Paul at Corinth: The Gift Tested and Tamed
By the time Paul wrote 1 Corinthians, the gift had come to a congregation that mishandled it. He ranks tongues at the bottom of the gift list (1 Corinthians 12:28), requires interpretation for public use on pain of silence (1 Corinthians 14:27–28). Paul even framed the gift’s covenantal function as a sign of judgment on unbelieving Israel, citing Isaiah 28:11–12 (1 Corinthians 14:21–22).

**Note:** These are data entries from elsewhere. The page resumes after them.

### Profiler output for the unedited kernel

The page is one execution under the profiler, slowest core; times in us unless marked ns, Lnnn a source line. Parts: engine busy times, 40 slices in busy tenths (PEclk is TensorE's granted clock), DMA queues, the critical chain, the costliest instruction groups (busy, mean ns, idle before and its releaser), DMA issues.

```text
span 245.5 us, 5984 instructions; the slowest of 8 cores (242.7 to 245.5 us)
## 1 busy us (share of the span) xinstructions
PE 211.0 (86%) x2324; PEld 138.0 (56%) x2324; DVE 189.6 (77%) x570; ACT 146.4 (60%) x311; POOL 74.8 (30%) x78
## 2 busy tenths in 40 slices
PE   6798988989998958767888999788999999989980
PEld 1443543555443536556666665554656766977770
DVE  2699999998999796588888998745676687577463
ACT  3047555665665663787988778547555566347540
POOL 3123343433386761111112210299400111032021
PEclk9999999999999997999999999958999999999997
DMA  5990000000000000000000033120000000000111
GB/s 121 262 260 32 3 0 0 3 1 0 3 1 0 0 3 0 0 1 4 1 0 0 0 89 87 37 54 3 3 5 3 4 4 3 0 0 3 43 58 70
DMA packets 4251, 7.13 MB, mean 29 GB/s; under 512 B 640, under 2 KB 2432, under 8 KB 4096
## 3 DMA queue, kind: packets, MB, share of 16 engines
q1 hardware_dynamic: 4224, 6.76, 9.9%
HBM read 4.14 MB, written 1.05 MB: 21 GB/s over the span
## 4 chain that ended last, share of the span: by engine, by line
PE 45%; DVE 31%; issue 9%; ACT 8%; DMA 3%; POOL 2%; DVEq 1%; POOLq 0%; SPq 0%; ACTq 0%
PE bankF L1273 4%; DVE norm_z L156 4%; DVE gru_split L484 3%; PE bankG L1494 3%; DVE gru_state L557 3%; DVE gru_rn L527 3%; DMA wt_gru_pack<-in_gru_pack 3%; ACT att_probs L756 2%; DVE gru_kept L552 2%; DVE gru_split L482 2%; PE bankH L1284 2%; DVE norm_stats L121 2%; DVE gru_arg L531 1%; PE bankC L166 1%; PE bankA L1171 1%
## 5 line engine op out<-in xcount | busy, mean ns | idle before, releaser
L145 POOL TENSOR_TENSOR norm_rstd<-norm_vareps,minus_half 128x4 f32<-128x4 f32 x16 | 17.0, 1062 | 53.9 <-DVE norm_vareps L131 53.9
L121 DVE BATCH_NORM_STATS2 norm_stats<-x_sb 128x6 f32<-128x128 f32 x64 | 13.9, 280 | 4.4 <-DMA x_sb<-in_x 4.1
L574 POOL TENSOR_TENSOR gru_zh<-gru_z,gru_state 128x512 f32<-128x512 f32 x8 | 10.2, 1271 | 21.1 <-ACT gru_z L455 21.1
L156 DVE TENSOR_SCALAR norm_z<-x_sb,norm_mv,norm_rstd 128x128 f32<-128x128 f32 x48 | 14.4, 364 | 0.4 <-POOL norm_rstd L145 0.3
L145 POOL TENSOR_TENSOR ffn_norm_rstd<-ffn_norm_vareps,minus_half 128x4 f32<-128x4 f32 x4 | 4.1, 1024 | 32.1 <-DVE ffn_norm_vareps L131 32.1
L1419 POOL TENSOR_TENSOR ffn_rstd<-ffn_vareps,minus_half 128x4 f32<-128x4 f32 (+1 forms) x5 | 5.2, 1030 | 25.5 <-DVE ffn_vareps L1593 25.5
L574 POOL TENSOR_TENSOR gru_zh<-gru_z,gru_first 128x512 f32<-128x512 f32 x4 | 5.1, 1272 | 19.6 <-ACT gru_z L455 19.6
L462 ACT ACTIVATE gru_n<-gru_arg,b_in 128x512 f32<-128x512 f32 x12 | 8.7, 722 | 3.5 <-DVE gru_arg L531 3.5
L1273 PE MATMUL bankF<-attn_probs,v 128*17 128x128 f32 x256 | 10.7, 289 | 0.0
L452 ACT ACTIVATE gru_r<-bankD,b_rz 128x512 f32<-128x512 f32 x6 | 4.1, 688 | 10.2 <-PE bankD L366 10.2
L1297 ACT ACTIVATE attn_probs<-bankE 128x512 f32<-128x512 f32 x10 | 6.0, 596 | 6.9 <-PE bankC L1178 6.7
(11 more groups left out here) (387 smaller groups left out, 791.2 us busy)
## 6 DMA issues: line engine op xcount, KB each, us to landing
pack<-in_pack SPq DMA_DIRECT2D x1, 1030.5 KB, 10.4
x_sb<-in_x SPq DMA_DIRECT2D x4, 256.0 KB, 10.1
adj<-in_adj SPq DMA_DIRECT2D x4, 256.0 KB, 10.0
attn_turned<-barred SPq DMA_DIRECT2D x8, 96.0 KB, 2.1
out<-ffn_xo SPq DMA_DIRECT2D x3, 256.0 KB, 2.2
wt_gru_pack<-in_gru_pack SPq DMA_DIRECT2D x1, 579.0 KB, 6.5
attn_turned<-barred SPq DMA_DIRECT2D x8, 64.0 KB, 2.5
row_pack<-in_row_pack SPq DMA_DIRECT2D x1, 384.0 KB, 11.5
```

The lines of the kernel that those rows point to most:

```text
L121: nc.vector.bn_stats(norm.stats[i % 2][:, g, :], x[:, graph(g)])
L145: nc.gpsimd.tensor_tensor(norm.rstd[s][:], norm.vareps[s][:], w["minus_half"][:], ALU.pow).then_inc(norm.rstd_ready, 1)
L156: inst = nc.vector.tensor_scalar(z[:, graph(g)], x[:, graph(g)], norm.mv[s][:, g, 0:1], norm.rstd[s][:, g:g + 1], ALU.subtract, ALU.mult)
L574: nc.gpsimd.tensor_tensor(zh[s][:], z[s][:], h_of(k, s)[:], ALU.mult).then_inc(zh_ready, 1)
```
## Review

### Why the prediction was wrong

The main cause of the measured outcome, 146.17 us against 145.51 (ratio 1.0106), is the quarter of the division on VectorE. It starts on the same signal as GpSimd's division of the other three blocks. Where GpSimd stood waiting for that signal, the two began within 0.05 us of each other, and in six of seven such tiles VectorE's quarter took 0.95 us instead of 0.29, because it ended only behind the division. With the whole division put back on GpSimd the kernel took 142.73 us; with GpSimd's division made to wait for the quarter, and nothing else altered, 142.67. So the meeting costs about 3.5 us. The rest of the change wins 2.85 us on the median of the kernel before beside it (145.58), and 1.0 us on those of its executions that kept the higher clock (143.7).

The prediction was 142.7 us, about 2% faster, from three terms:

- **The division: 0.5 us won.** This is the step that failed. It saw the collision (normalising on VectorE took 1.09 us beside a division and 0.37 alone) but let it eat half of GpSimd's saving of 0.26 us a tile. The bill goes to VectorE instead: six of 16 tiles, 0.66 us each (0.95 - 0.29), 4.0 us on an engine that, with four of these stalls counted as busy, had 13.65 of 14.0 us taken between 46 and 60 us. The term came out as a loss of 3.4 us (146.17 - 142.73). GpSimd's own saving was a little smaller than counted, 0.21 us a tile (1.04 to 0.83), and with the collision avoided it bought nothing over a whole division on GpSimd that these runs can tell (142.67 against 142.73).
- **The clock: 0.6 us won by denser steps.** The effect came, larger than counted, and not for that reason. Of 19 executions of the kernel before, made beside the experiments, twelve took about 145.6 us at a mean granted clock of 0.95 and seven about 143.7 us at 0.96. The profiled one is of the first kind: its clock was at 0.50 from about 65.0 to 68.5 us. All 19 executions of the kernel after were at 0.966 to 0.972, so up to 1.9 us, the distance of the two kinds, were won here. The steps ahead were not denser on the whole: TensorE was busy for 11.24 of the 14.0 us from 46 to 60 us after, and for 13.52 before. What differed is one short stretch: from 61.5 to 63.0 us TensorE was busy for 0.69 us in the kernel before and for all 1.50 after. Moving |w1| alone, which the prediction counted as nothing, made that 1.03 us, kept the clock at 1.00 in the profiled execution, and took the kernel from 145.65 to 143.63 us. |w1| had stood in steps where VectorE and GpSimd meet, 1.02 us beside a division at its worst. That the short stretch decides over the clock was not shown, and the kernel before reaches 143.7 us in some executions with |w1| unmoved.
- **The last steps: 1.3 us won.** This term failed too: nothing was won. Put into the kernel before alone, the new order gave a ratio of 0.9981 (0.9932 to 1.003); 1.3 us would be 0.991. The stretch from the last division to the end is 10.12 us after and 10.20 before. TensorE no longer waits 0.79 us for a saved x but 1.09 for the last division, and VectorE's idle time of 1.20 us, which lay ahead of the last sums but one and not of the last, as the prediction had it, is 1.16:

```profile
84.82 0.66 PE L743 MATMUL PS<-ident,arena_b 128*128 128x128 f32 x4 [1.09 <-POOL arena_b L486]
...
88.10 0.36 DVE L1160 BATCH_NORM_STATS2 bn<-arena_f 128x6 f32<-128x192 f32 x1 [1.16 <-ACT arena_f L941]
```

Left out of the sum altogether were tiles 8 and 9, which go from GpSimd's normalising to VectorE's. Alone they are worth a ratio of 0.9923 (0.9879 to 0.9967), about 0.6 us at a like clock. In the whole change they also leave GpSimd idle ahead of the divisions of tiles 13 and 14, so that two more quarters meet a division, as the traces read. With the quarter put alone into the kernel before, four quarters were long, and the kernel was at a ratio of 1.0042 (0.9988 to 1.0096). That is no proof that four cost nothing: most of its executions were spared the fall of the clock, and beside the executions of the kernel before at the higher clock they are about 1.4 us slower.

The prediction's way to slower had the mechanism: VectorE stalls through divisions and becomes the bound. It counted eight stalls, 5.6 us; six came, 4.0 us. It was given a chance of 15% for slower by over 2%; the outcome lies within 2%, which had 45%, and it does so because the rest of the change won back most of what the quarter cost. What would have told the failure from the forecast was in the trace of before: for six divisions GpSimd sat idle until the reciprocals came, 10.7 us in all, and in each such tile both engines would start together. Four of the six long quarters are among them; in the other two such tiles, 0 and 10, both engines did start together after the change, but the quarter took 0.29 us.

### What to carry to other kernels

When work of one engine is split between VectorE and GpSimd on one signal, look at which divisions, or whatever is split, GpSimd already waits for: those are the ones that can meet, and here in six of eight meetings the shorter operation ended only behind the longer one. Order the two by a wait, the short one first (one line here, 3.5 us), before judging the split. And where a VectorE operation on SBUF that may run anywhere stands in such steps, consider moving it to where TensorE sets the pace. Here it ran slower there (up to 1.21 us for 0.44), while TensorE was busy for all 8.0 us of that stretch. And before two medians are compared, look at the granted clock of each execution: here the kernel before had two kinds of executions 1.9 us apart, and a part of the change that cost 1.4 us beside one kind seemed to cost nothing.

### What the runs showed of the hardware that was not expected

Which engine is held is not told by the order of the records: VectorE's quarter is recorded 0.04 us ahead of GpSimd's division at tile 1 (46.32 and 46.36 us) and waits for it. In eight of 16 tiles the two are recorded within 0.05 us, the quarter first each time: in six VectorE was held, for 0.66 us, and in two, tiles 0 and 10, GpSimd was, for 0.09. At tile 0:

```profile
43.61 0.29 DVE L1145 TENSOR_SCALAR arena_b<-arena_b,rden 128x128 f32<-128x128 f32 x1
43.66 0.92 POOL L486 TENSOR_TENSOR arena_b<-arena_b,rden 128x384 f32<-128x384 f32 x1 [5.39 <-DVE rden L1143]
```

Charles Hodge identifies four marks of the biblical gift:
“It is clear, 1. That the word tongues in this connection means languages. 2. That the speaker with tongues was in a state of calm self-control. 3. That what he said was intelligible to himself, and could be interpreted to others. 4. That the unintelligibleness of what was said, arose not from the sounds uttered being inarticulate, but from the ignorance of the hearer.”3
Paul himself sets an expiration date. In 1 Corinthians 13:8 he predicts the gift’s termination:
“Love never ends. As for prophecies, they will pass away; as for tongues, they will cease; as for knowledge, it will pass away” (1 Corinthians 13:8).
A continuationist will reply that “when the perfect comes” (v. 10) is Christ’s return, so tongues continue until then. Reformed exegetes read “the perfect” two ways: some as the Parousia (Second Coming), others as the closing of the canon.4 The cessation case stands either way.
Paul tells us in Ephesians 2:19–20 that the apostles and prophets are the foundation of the church, with Christ as the cornerstone. A foundation is laid only once. The revelatory and credentialing gifts (gifts that authenticated the apostles as God’s messengers) were given to lay that foundation. These included prophecy, tongues, and knowledge in the apostolic sense.
A continuationist might object that non-apostles also spoke in tongues, at Pentecost, in Cornelius’s household, at Ephesus, and in Corinth. Each instance happens within the apostolic age, under apostolic ministry (Acts 8:17, 19:6) or at a redemptive-historical milestone authenticating the apostolic mission (Acts 2, 10).
Once the foundation was laid and the canon closed, the gifts had served their purpose.
- George Thomas Kurian, Nelson’s New Christian Dictionary, “xenoglossy.”
- John Calvin, Commentary on the Acts of the Apostles, on Acts 2:4.
- Charles Hodge, An Exposition of the First Epistle to the Corinthians, on 1 Corinthians 14.
- Simon J. Kistemaker, Exposition of the First Epistle to the Corinthians, New Testament Commentary, 467–68.